Komla YAWO
Au Sénégal, le couperet est tombé ce jeudi 9 juillet. En invalidant la loi de révision constitutionnelle adoptée à peine dix jours plus tôt par l'Assemblée nationale, le Conseil constitutionnel sénégalais vient de poser un acte fort. Saisie lundi par le président de la République, Bassirou Diomaye Faye, pour "violation de la procédure", la plus haute juridiction du pays a déclaré le texte "contraire à la Constitution".
Ce verdict retentissant redessine immédiatement les rapports de force au sommet de l'État, marquant un coup d'arrêt brutal pour le Parlement tout en offrant une bouffée d'oxygène politique au chef de l'Exécutif.
Un bras de fer procédural et institutionnel
Pour justifier cette censure, les Sages n'ont pas manqué d'arguments juridiques, pointant du doigt plusieurs violations de la Loi fondamentale, notamment les articles 82 et 103. Le Conseil constitutionnel a par exemple jugé anticonstitutionnel l'accroissement des moyens budgétaires et humains de la future Cour constitutionnelle sans qu'aucune recette compensatrice n'ait été prévue.
Mais le cœur du grief réside également dans l'attitude du président de l'Assemblée nationale, Ousmane Sonko. Les Sages ont fermement dénoncé son refus d'accorder à l'exécutif la procédure du "vote bloqué", un mécanisme qui aurait permis d'adopter le texte initial sans la cascade d'amendements parlementaires. En voulant forcer le passage, la majorité parlementaire portée par le Pastef s'est prise les pieds dans le tapis du droit.

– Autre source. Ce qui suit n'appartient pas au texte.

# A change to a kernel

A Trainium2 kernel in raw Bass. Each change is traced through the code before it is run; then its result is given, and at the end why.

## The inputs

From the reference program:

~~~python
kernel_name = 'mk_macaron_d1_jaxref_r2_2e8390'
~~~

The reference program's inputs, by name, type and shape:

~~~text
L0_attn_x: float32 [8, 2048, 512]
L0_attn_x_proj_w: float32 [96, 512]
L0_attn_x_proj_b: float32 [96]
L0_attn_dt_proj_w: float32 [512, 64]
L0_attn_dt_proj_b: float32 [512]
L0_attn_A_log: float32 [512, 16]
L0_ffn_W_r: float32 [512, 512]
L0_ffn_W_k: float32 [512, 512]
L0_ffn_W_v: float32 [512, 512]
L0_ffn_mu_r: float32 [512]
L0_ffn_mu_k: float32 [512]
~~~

Le texte censuré prévoyait pourtant un bouleversement majeur de l'architecture institutionnelle sénégalaise; interdiction pour le président de diriger un parti, renforcement des pouvoirs du Premier ministre, remplacement du Conseil par une Cour constitutionnelle à neuf membres, et limitation stricte du droit de dissolution de l'Assemblée. Une réforme d'envergure, désormais réduite à néant.
Entre revers pour Sonko et triomphe tactique pour Diomaye Faye
Les réactions au sein du camp au pouvoir révèlent les premières fissures de ce qui s'apparente à un duel feutré au sommet. Pour le Pastef d'Ousmane Sonko, initiateur de cette proposition de loi, la pilule est amère. C'est un revers politique indéniable pour le Premier ministre et président de l'Assemblée, qui tentait d'imposer son tempo législatif et de sanctuariser le pouvoir parlementaire face à l'omniprésence présidentielle.
À l'inverse, pour Bassirou Diomaye Faye, l'opération est un succès tactique magistral. En saisissant lui-même les Sages, le chef de l'État a endossé les habits de gardien des institutions et de la légalité. Mieux encore, il reprend totalement la main sur l'agenda politique.
Du côté de ses soutiens, la coalition Diomaye Président a immédiatement affiché sa satisfaction dans un communiqué, encourageant le chef de l'État à "poursuivre sereinement la finalisation des consultations sur les réformes en cours en vue de consolider notre démocratie". Une manière subtile de légitimer la prééminence du président sur son Premier ministre dans la conduite des réformes.
Sénégal, référendum ou statu quo; Les cartes sont entre les mains du Palais
Trois scénarios se dessinent désormais pour l'avenir politique du Sénégal. Le premier, et le plus probable à terme, est la voie du référendum. En vertu de l'article 51 de la Constitution, Bassirou Diomaye Faye a désormais toute la latitude pour réintroduire sa propre version de la révision constitutionnelle et la soumettre directement au peuple, court-circuitant ainsi une Assemblée nationale devenue trop rebelle.
Le second scénario est celui du statu quo et de l'usure temporelle. Le chef de l'État n'étant soumis à aucun délai légal pour organiser ce référendum, il peut parfaitement choisir de laisser le texte "dormir dans un tiroir". Une option stratégique qui lui permet de geler la situation le temps de jauger le climat politique ou de négocier de meilleurs termes avec sa majorité.
Enfin, le troisième scénario ouvre la porte à une crise larvée ou à une clarification nécessaire entre le bloc présidentiel et le bloc parlementaire. Si Ousmane Sonko et le Pastef tentent de revenir à la charge par d'autres voies législatives, le Sénégal pourrait entrer dans une zone de turbulences institutionnelles. Une chose est sûre; le jeu politique sénégalais vient de retrouver son centre de gravité, et il se situe bien au palais de l'Avenue Roume, entre les mains de Bassirou Diomaye Faye.